**WHAT THE TASK REQUIRES:** Whenever the word "needed" turns up in a line of the data below, copy that line.

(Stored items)
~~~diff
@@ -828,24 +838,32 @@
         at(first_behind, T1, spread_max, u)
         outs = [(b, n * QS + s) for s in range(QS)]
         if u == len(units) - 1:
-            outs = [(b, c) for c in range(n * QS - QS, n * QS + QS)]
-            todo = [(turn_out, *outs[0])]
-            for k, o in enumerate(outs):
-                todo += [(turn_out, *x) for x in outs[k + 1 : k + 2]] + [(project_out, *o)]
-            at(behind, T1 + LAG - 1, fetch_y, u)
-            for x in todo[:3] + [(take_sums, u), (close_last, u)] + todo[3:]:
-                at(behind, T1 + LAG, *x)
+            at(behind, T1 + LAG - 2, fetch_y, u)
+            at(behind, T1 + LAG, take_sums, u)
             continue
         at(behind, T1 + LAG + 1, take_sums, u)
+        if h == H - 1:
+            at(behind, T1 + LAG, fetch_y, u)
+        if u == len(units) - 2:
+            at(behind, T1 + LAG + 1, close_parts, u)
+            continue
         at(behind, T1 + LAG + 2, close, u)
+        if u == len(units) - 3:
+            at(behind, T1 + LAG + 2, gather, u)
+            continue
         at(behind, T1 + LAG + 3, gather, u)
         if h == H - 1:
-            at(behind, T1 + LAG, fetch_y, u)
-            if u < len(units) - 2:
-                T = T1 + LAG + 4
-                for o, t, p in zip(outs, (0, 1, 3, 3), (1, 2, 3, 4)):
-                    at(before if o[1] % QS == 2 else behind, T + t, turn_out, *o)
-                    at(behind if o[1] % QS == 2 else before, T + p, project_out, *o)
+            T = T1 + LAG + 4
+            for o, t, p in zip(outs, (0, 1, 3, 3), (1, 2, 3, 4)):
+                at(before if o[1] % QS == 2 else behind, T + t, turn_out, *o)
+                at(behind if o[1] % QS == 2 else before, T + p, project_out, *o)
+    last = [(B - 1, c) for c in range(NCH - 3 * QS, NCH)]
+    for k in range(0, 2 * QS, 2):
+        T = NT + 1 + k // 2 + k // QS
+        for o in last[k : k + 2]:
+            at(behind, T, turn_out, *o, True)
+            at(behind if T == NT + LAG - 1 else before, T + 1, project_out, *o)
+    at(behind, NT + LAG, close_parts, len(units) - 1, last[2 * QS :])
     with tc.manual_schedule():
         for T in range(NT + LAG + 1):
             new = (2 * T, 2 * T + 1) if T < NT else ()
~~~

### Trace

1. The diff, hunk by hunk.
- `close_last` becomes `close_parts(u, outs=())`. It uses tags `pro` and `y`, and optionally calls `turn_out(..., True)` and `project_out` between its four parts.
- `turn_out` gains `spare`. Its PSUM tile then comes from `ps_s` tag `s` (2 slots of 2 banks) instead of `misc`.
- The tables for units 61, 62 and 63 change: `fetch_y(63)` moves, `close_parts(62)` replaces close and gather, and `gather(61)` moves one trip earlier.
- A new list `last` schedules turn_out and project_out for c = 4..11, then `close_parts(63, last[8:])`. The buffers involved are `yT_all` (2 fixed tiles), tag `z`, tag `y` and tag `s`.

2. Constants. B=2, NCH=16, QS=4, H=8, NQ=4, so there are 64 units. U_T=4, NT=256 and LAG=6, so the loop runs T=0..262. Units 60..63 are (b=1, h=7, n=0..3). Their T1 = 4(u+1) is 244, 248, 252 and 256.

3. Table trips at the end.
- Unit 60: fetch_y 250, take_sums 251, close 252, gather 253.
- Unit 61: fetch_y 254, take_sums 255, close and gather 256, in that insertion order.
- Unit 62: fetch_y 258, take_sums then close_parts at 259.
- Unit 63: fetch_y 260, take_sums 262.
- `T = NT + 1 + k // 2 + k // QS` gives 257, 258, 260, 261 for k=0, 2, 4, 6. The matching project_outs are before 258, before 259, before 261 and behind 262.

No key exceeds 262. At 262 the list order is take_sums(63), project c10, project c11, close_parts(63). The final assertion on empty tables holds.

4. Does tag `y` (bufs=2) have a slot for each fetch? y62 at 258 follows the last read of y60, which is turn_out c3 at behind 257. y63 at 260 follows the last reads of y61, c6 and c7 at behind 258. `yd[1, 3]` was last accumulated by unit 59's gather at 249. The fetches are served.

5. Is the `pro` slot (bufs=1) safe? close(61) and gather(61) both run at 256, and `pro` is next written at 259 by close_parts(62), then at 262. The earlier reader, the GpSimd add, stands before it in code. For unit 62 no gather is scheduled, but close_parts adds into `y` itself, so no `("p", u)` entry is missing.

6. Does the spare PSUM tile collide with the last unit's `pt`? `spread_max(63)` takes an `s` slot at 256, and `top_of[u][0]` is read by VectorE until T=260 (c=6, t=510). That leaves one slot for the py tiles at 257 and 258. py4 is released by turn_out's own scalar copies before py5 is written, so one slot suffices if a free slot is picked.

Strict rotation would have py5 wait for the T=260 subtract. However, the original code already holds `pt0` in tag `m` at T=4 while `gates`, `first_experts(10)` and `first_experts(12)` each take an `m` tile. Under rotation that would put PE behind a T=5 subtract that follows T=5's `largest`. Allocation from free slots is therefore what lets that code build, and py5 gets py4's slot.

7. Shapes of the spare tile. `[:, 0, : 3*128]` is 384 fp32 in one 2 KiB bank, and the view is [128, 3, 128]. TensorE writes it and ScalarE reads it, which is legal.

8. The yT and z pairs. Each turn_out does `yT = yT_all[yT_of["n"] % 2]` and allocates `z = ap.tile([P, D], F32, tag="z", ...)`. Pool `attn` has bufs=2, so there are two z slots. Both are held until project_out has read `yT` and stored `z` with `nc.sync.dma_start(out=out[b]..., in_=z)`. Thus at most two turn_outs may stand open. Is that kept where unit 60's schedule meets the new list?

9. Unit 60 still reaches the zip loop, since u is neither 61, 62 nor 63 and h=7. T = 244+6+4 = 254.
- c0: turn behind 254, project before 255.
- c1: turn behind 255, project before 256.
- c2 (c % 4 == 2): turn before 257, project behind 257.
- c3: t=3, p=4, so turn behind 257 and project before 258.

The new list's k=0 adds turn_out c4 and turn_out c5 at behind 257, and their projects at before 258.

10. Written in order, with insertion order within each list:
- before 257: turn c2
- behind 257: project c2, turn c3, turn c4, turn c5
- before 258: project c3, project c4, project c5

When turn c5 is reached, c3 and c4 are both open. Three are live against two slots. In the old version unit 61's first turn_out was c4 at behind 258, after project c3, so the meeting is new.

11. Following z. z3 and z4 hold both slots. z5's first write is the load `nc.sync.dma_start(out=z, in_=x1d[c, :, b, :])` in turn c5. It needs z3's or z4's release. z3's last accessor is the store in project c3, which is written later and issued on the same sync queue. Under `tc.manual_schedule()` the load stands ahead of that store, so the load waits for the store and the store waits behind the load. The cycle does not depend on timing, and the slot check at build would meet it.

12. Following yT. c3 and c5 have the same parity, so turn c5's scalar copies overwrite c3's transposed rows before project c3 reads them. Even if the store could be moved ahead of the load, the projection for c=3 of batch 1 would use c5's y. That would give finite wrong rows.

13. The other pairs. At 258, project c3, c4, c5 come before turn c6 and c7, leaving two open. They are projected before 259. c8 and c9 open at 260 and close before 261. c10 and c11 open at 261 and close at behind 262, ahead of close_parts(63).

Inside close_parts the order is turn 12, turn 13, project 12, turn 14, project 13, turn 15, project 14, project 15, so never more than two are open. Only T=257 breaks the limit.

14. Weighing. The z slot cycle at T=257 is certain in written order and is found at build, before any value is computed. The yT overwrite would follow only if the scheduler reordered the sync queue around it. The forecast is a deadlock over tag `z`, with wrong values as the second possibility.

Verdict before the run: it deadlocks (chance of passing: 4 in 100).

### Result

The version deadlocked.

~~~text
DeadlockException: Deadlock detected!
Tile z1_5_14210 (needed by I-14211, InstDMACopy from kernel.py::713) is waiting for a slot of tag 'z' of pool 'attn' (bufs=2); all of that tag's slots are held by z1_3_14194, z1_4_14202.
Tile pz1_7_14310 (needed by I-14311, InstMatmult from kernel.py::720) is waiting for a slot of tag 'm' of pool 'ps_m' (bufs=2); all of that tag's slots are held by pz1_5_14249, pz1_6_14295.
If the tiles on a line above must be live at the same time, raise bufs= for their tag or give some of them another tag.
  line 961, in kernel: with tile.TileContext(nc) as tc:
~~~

**ANSWER TO THIS EXERCISE:**
Tile z1_5_14210 (needed by I-14211, InstDMACopy from kernel.py::713) is waiting for a slot of tag 'z' of pool 'attn' (bufs=2); all of that tag's slots are held by z1_3_14194, z1_4_14202.
Tile pz1_7_14310 (needed by I-14311, InstMatmult from kernel.py::720) is waiting for a slot of tag 'm' of pool 'ps_m' (bufs=2); all of that tag's slots are held by pz1_5_14249, pz1_6_14295.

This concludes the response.